Background: Patients with venoarterial extracorporeal membrane
oxygenation (VA-ECMO) are at risk of cerebral reperfusion injury after
prolonged hypoperfusion and immediate restoration of systemic blood
flow. We aimed to examine the impact of mild hypothermia during the
first 24 hours post-ECMO on neurological outcome in VA-ECMO patients.
Methods: This was a retrospective study of adult VA-ECMO
patients from a tertiary care center. Mild hypothermia was defined as
32-36°C during the first 24 hours post-ECMO. Primary outcome was good
neurological function at discharge measured by a modified Rankin Scale
≤3. Multivariable logistic regression analysis was performed for primary
outcome adjusting for pre-specified covariates. Results:
Overall, 128 consecutive patients with VA-ECMO support (median age: 60
years and 63% males) were included. Within the first 24 hours of
VA-ECMO cannulation, we found a median of 71 readings per patient
(interquartile range 45-88). Eighty-eight patients (68.8%) experienced
mild hypothermia within the first 24 hours while 18 of those 88 patients
(14.2%) had a mean temperature<36°C. ECMO indications
included post-cardiotomy shock (39.8%), cardiac arrest (29.7%), and
cardiogenic shock (26.6%). Duration of mild hypothermia, but not mean
temperature, was independently associated with increased odds of good
neurological outcome at discharge (Odds Ratio [OR]=1.16, 95%
Confidence Interval [CI]=1.04-1.31, p=0.01) after adjusting for age,
severity of illness, post-ECMO systemic hemorrhage, post-cardiotomy
shock, acute brain injury, and mean 24-hour PaO .

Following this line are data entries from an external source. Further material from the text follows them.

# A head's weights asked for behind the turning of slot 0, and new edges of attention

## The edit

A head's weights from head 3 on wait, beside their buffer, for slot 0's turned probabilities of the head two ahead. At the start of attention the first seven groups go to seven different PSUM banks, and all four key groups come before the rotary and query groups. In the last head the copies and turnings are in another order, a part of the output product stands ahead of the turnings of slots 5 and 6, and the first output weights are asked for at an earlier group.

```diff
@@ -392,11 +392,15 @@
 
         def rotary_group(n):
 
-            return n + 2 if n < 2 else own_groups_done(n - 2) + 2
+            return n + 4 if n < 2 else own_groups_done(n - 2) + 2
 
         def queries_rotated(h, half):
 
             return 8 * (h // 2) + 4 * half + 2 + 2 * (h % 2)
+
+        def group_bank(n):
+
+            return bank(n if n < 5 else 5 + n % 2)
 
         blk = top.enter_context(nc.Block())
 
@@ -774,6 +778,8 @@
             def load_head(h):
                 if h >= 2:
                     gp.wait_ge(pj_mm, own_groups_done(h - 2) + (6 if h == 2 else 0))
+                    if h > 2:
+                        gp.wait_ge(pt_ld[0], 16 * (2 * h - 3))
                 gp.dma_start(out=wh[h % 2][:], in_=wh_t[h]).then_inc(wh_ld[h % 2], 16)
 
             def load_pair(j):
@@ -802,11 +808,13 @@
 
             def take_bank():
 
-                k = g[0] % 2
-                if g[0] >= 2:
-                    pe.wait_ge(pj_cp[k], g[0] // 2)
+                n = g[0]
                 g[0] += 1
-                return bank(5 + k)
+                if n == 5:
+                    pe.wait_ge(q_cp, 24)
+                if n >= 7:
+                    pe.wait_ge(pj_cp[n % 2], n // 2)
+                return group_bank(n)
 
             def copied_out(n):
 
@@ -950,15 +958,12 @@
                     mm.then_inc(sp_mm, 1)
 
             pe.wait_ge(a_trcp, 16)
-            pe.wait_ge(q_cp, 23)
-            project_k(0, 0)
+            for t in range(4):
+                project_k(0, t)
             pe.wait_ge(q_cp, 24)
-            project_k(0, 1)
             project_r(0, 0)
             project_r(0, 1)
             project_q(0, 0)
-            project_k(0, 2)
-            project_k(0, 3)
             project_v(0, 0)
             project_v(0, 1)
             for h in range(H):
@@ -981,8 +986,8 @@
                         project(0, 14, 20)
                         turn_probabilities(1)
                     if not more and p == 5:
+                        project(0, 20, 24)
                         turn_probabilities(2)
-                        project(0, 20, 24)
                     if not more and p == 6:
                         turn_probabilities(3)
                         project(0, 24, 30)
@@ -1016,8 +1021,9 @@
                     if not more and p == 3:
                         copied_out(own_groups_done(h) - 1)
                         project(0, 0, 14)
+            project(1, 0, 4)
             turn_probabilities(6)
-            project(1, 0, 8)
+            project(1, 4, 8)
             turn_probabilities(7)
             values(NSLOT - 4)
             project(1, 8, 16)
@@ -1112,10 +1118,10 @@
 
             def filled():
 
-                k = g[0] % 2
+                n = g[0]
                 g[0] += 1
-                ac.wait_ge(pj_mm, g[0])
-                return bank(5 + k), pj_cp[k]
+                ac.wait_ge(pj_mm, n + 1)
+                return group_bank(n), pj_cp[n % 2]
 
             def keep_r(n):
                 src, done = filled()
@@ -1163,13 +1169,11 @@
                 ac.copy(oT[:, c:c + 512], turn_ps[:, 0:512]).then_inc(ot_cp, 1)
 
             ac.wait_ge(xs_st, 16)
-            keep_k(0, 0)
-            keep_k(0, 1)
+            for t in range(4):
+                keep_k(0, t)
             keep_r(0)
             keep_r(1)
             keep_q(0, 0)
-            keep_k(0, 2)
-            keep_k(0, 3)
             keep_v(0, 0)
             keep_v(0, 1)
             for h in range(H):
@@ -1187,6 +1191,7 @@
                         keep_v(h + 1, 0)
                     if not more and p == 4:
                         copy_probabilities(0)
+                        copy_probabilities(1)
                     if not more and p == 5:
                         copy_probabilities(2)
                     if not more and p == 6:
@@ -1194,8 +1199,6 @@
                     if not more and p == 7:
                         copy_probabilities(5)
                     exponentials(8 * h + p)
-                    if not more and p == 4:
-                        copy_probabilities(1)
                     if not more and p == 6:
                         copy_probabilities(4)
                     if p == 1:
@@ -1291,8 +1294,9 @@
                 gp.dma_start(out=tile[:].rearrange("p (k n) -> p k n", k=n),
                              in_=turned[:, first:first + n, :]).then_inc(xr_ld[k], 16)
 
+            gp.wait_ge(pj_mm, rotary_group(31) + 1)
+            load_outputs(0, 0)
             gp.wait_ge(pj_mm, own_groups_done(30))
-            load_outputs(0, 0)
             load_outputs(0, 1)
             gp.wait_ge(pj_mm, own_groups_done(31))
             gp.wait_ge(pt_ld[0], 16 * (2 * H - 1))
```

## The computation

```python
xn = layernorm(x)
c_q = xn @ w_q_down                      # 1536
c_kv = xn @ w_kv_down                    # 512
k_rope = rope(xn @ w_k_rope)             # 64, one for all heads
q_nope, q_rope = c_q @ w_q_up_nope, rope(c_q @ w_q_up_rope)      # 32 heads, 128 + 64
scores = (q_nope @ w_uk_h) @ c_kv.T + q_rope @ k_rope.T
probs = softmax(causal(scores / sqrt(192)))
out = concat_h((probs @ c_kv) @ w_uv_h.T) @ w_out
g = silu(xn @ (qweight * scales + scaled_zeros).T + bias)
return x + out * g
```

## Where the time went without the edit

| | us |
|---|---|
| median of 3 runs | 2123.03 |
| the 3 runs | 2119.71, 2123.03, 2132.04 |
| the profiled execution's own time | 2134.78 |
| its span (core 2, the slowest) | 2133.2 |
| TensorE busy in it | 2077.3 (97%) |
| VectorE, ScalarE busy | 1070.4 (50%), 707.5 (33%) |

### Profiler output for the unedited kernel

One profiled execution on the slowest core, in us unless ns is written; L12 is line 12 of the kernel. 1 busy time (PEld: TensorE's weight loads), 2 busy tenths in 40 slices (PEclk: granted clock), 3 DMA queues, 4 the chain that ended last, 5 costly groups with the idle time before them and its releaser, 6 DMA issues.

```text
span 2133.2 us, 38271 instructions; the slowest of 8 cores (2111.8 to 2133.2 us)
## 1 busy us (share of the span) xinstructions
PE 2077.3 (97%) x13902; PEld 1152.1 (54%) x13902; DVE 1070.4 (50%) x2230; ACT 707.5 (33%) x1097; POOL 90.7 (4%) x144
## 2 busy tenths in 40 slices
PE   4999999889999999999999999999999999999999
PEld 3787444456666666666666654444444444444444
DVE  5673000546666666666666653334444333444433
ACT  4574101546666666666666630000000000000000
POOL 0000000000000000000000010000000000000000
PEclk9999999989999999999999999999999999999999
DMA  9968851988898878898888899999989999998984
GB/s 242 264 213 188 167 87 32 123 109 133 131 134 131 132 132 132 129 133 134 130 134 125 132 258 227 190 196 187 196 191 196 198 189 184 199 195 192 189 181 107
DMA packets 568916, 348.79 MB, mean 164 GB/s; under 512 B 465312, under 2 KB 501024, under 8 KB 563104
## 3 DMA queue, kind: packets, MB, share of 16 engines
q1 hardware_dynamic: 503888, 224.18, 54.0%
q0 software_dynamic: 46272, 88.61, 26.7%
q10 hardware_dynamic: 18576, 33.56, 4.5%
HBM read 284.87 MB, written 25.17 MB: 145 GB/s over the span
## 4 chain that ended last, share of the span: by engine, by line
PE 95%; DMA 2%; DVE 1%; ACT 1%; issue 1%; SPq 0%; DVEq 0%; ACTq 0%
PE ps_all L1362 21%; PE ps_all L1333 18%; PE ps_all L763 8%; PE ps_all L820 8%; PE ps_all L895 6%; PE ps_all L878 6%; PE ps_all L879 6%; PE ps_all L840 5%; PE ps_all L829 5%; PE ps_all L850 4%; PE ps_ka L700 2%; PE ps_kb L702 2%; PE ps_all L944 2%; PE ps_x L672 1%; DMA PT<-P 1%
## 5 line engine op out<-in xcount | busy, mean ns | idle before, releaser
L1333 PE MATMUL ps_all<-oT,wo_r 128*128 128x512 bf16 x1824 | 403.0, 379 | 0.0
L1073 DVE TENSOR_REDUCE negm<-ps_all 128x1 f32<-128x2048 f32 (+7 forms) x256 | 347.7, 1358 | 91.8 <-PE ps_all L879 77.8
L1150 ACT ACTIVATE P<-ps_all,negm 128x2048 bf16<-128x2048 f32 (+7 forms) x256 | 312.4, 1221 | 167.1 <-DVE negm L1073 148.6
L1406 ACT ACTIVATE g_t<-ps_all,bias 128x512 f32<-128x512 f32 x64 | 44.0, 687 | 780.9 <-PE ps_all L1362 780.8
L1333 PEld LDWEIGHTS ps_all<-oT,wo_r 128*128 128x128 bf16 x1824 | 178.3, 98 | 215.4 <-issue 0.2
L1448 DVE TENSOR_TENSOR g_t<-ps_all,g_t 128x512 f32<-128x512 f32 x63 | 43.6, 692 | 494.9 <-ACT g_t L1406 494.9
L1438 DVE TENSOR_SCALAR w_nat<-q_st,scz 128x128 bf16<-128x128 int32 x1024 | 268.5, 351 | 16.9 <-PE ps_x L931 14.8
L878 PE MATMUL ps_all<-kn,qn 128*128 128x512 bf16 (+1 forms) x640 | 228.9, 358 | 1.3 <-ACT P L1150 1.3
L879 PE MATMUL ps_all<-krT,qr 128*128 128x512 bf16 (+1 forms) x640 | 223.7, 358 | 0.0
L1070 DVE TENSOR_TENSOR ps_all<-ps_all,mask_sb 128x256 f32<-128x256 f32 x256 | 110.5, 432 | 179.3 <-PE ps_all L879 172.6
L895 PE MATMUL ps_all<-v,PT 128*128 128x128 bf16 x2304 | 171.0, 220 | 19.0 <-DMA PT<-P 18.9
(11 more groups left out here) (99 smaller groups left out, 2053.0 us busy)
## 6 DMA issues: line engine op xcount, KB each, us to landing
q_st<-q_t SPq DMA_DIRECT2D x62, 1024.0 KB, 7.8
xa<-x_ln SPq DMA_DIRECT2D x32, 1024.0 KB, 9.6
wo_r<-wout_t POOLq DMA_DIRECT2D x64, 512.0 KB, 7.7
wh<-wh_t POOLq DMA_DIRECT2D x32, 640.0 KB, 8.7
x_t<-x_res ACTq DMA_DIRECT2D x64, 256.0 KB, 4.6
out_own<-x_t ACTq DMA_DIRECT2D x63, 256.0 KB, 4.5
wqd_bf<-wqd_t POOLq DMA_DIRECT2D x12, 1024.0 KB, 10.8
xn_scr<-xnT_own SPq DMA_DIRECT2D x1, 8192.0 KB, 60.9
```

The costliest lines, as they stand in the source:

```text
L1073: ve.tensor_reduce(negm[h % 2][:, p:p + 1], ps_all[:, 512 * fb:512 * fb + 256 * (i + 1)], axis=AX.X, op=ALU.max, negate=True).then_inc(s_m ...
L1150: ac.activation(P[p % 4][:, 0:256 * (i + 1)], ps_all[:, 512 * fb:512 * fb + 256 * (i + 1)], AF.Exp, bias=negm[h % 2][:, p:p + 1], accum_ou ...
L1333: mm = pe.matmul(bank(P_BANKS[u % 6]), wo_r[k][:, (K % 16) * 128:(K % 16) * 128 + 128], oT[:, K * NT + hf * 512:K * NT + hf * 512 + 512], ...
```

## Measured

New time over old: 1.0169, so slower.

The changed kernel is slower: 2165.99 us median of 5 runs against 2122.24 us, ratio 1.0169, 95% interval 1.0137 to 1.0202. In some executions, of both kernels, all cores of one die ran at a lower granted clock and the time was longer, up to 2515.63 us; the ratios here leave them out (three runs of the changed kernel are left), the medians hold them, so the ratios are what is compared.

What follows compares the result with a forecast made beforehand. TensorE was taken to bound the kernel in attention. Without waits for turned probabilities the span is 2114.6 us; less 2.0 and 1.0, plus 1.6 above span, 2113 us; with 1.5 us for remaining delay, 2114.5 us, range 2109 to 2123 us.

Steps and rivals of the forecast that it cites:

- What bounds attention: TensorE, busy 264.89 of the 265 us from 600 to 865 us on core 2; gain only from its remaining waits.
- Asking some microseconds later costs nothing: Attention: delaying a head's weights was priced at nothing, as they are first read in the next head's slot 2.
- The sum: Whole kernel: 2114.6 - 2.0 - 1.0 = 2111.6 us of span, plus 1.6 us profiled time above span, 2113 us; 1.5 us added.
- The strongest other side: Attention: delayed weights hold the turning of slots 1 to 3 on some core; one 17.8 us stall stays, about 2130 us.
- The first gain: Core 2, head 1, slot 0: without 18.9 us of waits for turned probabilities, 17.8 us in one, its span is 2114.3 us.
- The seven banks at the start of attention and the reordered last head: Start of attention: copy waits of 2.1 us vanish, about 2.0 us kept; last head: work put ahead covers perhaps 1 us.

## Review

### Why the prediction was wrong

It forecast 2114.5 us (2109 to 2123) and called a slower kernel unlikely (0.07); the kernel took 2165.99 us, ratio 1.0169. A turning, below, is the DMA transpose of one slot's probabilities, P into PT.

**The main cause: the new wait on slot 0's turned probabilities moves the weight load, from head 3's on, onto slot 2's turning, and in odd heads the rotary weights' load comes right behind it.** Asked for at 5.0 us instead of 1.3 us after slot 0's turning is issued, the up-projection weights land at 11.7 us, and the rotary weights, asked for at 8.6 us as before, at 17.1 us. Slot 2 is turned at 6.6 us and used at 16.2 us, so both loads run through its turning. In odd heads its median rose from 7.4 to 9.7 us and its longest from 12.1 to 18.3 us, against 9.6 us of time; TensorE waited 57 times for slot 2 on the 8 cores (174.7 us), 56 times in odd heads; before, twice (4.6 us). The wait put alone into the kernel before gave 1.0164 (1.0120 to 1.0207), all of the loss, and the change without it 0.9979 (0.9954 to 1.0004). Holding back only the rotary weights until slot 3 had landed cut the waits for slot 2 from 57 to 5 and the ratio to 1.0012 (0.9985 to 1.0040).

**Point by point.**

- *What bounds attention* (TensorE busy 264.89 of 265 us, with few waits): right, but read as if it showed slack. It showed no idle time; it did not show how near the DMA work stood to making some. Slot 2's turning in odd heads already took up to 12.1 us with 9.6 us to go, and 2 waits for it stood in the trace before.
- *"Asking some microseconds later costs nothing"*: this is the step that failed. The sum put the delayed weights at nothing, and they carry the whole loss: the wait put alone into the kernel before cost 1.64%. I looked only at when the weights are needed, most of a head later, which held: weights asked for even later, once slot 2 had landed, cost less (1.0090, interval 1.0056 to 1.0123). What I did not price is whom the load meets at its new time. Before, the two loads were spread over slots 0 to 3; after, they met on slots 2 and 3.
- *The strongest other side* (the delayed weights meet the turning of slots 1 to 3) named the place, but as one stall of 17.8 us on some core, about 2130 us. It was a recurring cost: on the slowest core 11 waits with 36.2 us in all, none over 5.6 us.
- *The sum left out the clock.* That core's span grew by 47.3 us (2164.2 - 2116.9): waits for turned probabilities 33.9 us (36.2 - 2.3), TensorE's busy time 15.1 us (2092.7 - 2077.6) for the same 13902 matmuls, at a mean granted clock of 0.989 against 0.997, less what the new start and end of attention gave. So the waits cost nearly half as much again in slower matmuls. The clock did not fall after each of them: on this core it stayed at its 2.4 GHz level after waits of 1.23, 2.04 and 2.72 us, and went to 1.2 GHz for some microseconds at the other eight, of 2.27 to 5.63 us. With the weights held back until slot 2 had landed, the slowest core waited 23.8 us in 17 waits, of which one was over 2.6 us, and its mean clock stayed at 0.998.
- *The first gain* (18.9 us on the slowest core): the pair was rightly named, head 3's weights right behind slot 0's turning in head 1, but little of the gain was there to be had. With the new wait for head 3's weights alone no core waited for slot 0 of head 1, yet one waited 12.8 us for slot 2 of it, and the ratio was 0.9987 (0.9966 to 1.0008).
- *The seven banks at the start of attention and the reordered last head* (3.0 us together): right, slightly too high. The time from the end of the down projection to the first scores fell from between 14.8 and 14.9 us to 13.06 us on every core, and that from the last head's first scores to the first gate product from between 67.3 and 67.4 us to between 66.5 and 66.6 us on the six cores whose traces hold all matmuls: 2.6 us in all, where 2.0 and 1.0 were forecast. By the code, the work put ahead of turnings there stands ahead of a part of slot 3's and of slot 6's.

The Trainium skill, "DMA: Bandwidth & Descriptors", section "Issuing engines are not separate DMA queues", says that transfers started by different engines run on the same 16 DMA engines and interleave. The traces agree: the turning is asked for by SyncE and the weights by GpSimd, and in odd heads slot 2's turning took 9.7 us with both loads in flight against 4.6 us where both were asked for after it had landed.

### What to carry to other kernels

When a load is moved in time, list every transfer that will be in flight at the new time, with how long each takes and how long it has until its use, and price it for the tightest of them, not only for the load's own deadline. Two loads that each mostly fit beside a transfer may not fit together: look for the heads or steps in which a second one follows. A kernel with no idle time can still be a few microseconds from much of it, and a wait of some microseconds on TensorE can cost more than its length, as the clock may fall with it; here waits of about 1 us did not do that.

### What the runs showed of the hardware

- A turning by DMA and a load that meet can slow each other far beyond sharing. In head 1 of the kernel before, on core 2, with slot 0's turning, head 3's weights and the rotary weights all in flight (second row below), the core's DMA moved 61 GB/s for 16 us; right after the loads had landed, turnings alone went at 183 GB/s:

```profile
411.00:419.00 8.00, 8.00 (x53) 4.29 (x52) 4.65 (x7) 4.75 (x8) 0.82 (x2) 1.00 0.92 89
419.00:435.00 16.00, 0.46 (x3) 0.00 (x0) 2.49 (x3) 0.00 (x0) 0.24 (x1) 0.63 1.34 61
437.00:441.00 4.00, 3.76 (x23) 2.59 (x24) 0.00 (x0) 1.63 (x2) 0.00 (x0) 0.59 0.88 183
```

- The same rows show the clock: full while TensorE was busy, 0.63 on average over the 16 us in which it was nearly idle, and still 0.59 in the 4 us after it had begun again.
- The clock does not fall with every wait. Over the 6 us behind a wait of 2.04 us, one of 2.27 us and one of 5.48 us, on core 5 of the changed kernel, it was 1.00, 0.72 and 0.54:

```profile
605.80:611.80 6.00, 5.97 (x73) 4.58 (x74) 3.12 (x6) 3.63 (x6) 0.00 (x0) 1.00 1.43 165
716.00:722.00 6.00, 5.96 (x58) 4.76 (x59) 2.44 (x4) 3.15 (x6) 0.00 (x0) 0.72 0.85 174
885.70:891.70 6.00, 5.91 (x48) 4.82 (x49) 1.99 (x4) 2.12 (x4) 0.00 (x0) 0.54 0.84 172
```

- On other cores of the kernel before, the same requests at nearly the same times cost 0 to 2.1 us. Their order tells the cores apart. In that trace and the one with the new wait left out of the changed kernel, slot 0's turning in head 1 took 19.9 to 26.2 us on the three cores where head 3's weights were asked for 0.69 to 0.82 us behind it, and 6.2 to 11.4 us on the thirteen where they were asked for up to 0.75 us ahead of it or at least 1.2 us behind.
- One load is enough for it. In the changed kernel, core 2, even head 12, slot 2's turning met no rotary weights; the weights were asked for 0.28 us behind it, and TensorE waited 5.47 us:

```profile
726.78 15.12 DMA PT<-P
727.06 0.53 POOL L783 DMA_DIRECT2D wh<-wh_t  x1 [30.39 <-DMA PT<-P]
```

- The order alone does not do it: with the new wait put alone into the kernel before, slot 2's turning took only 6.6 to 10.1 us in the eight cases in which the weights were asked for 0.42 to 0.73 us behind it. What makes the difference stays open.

Neither duration of mild hypothermia (OR=0.93, CI=0.84-1.03, p=0.17) nor
mean temperature (OR=0.78, CI=0.29-2.08, p=0.62) was significantly
associated with mortality. Similarly, duration of mild hypothermia
(p=0.47) and mean 24-hour temperature (p=0.76) were not significantly
associated with frequency of systemic hemorrhages. Conclusions:
In this single center study, longer duration of mild hypothermia during
the first 24 hours of ECMO support was significantly associated with
improved neurological outcome. Mild hypothermia was not associated with
an increased risk of systemic hemorrhage or improved survival.